2018年03月08日に初出の投稿

Last modified: 2018-03-09

JavaScript のライブラリを色々と見てるんだけど、どんどん新しいのは出てくるけど、結局は jQuery とか Dojo のように互換性を維持するために特別の配慮をしてる堅いフレームワークがサポートしている範囲のライブラリでいいんじゃないかと思うね。自宅の古いブラウザでは WebGL が未対応で動かないという事情もあって、ビジュアル志向のライブラリ、たとえば p5.js や Tree.js なんかはサンプルが全く動かない。で、恐らくは「最新のブラウザで」という話になるんだろうけど、考えてもみれば後方互換性が殆どないライブラリって、いまのバージョンを使い続けたら新しいブラウザに対応できなくて使えない相手が出てくるし、新しいブラウザに対応して新しくしたライブラリを使い続けると古いブラウザに対応できなくて使えない相手が出てくる。

もちろん、そういうサポートの範囲には現実的な限界というものがあるわけだけど、最近のガキがつくる地図や 3D やビジュアライゼーションのライブラリって、基本的に刹那的な名声とか集客とかマネタイズのことしか考えてないから、原理原則が大切だという哲学者としてだけでなく、システム開発のプロとしてもぜんぜんコミットする気になれないんだよね。その辺の草むらでウンコしてるのと同じレベルに見えるんだよ。都内やシリコンバレーの上場企業で俺らの倍以上の給料もらってる連中が書いてるコードでもね。

なので、プロの技術者としてはコアレベルの ECMAScript や堅いフレームワークだけに拘りたくなるんだな。それに、ブラウザのエンジンに追加されているビジュアル志向の別規格の実装に依存するメソッドなんてのは、どのみち必要なら僕らは有能だから覚えるし使えるわけだけど、少なくともプライベートでは使いたくないね。ウンコを手で触ってるみたいな気分になる。

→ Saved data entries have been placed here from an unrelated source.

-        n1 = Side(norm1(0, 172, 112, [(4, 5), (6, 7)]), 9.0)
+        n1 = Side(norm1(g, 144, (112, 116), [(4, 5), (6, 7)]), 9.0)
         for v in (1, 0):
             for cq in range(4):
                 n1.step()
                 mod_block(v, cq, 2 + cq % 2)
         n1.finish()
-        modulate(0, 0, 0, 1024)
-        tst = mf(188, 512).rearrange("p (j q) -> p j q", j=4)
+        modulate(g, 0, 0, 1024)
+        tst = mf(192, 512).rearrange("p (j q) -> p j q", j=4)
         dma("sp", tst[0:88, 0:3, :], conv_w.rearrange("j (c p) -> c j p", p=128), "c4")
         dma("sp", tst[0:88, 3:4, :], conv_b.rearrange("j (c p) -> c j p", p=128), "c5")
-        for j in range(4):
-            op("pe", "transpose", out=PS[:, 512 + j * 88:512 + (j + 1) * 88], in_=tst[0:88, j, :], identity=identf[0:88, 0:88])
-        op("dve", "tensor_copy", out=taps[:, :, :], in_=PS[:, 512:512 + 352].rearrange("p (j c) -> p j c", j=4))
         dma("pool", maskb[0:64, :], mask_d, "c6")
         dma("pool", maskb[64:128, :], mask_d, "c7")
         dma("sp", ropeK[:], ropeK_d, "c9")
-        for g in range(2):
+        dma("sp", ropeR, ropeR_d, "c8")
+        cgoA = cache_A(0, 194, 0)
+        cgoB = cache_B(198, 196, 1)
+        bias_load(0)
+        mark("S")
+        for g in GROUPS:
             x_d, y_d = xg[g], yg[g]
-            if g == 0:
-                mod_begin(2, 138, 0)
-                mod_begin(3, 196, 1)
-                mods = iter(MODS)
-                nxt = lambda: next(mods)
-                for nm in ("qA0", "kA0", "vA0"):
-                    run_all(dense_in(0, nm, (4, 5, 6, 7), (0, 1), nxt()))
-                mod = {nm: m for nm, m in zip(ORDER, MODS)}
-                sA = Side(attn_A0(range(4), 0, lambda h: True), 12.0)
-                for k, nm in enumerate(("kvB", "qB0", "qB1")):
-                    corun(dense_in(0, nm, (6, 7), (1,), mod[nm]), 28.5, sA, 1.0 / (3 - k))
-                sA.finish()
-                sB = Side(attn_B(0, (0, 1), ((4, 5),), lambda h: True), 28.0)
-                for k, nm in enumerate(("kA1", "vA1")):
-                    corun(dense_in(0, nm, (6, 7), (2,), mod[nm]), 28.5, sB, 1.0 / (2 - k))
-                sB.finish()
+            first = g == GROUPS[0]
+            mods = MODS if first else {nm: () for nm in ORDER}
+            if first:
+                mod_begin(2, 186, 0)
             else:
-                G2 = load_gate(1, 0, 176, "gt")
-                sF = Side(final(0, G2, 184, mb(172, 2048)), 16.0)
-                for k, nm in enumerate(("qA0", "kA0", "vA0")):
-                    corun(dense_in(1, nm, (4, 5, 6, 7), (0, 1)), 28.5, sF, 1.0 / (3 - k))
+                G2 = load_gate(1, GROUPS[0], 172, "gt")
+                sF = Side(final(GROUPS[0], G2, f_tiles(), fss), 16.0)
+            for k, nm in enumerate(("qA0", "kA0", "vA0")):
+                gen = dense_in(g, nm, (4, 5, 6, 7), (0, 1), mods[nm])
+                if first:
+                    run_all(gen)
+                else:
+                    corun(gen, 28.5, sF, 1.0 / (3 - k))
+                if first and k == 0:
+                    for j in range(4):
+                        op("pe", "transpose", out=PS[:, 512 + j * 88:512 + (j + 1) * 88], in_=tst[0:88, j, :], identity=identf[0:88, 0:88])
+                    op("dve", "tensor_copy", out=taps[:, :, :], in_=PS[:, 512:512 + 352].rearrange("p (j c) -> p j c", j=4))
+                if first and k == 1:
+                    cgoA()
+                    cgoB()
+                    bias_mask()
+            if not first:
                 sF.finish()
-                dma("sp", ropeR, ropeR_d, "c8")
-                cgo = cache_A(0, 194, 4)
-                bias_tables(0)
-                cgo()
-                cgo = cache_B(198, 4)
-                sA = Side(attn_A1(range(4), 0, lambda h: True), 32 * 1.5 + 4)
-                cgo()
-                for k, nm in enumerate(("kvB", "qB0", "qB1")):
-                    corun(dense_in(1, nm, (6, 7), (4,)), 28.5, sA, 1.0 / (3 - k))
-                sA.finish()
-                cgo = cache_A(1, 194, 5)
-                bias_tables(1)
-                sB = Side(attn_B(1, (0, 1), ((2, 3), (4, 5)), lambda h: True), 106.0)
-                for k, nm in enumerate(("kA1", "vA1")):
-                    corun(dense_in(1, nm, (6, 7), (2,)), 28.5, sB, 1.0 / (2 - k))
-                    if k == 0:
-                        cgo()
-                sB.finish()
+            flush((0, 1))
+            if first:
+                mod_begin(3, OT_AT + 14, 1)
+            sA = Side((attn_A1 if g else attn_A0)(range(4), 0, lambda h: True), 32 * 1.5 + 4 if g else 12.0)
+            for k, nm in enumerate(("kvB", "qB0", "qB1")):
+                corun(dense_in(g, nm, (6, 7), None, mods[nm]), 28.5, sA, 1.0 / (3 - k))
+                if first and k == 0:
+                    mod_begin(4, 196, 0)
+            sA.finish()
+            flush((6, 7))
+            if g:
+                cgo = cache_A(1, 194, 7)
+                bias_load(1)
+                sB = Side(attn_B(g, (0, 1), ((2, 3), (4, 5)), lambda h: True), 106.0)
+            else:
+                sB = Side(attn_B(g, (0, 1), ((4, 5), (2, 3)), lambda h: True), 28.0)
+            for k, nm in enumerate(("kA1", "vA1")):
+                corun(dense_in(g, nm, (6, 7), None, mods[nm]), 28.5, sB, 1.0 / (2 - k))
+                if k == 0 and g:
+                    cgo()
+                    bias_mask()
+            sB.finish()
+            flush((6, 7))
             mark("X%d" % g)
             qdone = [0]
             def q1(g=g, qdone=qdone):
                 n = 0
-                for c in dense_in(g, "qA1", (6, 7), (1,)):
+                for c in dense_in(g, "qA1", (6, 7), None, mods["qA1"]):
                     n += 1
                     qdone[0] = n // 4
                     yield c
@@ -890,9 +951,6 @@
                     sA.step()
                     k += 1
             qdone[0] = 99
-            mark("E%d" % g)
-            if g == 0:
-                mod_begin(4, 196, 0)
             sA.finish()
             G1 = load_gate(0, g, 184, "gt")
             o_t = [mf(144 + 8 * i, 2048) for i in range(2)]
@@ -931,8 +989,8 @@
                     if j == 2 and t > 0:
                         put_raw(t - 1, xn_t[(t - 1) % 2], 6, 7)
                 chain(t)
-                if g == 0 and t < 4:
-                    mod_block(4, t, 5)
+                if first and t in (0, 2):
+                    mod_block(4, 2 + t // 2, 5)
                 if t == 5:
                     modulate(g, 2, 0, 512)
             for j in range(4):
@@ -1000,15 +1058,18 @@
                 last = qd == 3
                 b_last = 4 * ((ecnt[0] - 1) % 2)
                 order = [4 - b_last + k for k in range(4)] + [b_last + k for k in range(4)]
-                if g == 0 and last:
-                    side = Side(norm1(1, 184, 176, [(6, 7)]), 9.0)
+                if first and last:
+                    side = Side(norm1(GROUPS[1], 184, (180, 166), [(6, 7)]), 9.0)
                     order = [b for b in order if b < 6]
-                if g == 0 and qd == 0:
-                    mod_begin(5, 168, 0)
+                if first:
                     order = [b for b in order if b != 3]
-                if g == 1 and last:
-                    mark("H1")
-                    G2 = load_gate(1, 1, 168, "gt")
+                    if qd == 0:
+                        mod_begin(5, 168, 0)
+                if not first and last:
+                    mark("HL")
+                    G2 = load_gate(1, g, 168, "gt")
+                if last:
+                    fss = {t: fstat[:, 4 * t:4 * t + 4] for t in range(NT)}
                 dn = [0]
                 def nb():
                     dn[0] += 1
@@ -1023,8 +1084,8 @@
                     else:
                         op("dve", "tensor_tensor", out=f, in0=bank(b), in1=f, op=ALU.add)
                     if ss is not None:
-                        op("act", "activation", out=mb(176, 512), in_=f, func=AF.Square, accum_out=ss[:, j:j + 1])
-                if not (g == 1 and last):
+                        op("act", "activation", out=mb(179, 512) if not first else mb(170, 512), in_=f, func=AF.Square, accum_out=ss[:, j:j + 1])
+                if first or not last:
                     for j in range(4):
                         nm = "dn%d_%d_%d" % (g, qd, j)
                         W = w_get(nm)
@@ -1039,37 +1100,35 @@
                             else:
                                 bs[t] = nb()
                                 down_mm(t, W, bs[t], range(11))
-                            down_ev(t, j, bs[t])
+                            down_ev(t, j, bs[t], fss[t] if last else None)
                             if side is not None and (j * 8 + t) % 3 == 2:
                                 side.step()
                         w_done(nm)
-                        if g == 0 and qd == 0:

ちなみに、ライブラリはともかくフレームワークについては、仕事では圧倒的に jQuery が多いのだけど、他のフレームワークを選びにくい理由は個々に違う。まず、僕は Vue のように HTML 文書で特殊な属性をインラインで書くように要求するようなライブラリはメンテナンス性が低いと思っているので、あまりお勧めはしない。そして React は独自のノードを構築してから DOM に落とし込むという設計思想には感心するが、HTML のタグをそのまま JavaScript のコードに書いてるような記述方法がダサい。Dojo は、さすがに企業ユースをうたって IBM や Cisco がサポートするだけあって扱い方は手堅いけれど、ダウンロードしたら本体がどれなのかすら分からない魔界のようなコンポ―ネントを扱わなければいけない。jQuery は、もちろん古い。オリジナルの作者ですら React を使っていると言っているほどだ。しかし、結局は「それがどうした?」という話にならざるを得ない。なぜなら、JavaScript はコードが第三者に全て開示されるので、そもそも知財に関わるようなコードを書ける事業者は殆どいないわけで、このようなものをどれほど高度なコンピュータ・サイエンスの理論で擁護しようと、現実の仕事では大したことは書けないのだ。つまり、関数型で実装しようと、イソモーフィックに実装しようと、そんなものは企業としての KPI やエンドユーザの UX というプロの開発者がもつべき基準からすれば、クソでしかない。